シマノRC9よりもさらにフィット感が増したこと、踏み込んだ時に面積の広いフラットペダルを踏んでいるかのような面圧がハッキリしたこと、クリート調整位置がシマノと同じくらい前に出せたこと、この3つが決め手だった。
今回は、SUPLESTのROAD PROシューズをインプレッションしていく。新型のシマノSH-RC903と両方試した末に、SUPLESTを選んだ理由とは。
SUPLESTはスイスで誕生
スイスといえば、時計や工具が有名だ。ロレックス、オメガ、ブレゲ、IWC.と名をあげれば切りがないだろう。工具であればPB SWISS TOOLSが有名だ。ASSOSもスイスである。高品質、高精度、それゆえお値段も高い。だが、納得できる。スイスで生み出される製品の共通認識だ。
SUPLESTはスイスのベルンでロバート・ゲーリッグとダニエル・バルマーによって2007年に設立された。履き心地のよさ、デザイン性、革新性をあわせ持ったハイエンドシューズ開発し続けている。
SUPLESTが特別なのは「プレミアムシューズ」と明確に定義していることにある。
ライダーが細かいことを気にする必要がなく、ライディングに集中し、最高の走りを楽しむことに専念できるシューズを生み出す事に専念している。
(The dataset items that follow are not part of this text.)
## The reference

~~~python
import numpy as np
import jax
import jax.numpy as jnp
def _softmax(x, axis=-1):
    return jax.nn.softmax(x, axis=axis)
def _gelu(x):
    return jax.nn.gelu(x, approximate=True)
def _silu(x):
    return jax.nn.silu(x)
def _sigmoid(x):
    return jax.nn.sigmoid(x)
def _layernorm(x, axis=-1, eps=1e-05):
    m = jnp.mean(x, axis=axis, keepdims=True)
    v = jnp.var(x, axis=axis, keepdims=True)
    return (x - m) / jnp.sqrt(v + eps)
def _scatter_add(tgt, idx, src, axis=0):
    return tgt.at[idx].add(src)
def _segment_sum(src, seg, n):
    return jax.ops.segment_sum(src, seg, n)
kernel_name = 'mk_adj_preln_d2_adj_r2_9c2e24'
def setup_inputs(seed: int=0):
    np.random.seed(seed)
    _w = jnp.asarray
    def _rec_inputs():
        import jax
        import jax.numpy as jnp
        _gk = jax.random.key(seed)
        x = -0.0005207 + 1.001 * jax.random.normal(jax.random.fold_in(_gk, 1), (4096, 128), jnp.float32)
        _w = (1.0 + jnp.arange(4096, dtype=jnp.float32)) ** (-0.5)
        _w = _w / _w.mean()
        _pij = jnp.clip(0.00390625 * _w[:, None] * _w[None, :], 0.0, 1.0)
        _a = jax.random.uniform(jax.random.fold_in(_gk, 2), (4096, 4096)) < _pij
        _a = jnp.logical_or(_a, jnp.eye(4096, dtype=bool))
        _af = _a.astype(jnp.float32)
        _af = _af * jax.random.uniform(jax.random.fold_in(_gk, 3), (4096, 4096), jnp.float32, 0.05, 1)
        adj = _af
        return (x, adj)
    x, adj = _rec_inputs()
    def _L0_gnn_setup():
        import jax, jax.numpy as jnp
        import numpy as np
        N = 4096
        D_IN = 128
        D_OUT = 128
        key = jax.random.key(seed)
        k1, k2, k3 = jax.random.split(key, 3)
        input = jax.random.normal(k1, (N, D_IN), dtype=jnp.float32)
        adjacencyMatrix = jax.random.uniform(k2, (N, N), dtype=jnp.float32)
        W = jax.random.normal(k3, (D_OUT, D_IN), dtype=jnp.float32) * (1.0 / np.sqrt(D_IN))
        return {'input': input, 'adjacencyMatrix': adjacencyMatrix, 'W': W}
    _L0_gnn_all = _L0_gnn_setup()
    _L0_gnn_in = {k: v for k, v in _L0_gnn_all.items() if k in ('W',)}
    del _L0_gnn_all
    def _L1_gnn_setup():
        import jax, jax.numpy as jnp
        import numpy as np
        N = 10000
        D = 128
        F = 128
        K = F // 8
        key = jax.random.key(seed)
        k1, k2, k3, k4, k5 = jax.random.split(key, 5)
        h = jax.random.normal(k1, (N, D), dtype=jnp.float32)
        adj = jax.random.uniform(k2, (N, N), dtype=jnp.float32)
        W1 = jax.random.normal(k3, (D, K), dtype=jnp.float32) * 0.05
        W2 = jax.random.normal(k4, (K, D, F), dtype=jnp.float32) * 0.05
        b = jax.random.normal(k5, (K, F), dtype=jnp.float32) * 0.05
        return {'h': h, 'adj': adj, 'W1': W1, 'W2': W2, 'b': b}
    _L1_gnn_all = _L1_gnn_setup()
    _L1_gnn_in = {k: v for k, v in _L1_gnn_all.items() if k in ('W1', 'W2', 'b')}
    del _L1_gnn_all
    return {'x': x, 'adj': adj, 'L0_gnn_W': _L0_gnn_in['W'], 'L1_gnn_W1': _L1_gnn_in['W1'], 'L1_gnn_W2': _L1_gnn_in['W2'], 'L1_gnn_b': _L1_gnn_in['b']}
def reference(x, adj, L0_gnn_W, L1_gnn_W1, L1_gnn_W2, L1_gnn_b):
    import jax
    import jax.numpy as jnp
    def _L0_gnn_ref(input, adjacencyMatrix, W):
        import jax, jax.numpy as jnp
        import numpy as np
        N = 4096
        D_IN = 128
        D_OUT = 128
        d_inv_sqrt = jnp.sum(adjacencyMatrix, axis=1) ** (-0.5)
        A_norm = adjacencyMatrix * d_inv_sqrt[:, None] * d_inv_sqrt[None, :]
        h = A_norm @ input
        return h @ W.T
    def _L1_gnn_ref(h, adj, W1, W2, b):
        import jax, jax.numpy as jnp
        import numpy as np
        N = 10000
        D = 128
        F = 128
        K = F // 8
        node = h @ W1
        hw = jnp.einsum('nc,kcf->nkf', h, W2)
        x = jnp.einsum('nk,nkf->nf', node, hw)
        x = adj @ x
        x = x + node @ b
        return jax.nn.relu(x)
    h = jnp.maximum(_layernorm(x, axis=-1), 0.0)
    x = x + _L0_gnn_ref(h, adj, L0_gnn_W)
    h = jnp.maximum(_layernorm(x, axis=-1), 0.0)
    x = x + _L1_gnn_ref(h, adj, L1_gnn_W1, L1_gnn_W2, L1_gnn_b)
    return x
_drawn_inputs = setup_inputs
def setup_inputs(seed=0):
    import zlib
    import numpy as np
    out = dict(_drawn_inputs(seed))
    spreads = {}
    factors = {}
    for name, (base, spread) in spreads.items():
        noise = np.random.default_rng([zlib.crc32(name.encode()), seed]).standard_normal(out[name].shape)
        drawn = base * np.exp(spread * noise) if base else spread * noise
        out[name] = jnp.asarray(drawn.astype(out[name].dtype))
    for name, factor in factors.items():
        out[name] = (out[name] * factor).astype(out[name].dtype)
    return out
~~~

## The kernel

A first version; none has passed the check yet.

SUPLESTの名の由来は、「しなやかな」「弾力性のある」「曲げやすい」という意味の形容詞”supple”に由来している。ロゴにあしらわれたクマは、強さ、意志、力、そして持久力を象徴している。
シューズを支える技術
FLEX ZONE
数ある機能の中でも、このFLEX ZONEが決め手になった。
この機能を語らずしてSUPLESTシューズの良さは語れない。親指と小指の根元の2か所に、FLEX ZONEという伸縮性に富んだ生地が配置されている。足の幅が最も広くなるこの部分に薄く柔らかい生地を使うことで、足幅のスペースを広げているのだ。
FLEX ZONEのメリットは3つある。
- 踏み込み時の足の膨らみに対応する
- あたりを和らげる
- 幅広に対応する
地面に立ってシューズを履いたままスクワットすると、FLEX ZONEが柔軟に広がることがわかる。踏み込んだ時に足の肉が横方向につぶれるように広がるため、あえて幅の広い部分だけを逃がすように生地が広がってくれる。
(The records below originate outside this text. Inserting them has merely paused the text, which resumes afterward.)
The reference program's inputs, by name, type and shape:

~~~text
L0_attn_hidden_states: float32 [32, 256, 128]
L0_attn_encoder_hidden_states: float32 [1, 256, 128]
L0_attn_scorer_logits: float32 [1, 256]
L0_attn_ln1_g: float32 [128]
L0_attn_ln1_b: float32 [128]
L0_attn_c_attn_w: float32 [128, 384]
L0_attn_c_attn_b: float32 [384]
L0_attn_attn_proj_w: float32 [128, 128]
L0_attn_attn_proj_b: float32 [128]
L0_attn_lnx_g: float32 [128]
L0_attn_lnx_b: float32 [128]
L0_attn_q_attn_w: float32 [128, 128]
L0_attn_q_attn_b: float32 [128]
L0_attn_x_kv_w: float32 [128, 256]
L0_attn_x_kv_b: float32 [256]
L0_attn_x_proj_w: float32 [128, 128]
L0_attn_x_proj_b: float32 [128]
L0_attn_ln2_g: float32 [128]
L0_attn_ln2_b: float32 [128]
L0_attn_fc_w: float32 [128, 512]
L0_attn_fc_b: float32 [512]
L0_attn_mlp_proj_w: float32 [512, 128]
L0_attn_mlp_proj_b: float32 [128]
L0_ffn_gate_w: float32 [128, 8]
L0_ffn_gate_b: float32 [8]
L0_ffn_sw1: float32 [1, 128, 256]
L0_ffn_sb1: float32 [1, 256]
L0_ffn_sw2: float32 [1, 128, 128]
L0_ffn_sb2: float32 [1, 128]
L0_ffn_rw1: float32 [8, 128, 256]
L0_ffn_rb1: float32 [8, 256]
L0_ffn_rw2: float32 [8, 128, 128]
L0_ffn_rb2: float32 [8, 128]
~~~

シマノシューズのワイドしか合わないような幅広の足であっても、履きやすい仕組みになっている。もちろん、通常のナローな足型でも必要以上に広がらないので快適さは変わらない。
アナトミックラップ
解剖学を元に設計されたのがアナトミック(解剖学)ラップだ。様々な足の形や幅に対応するように計算されており、シューズの中で足の居場所を最大限確保できるような構造に設計されている。
アッパーの構造は、素材が直線的に分かれており、左右から2枚の生地が重なり合うようにしてシューズの中で足が優しく包まれるようなフィット感が生まれる。シューズを履いたときに、ほとんどシワにならないような仕組みにもなっている。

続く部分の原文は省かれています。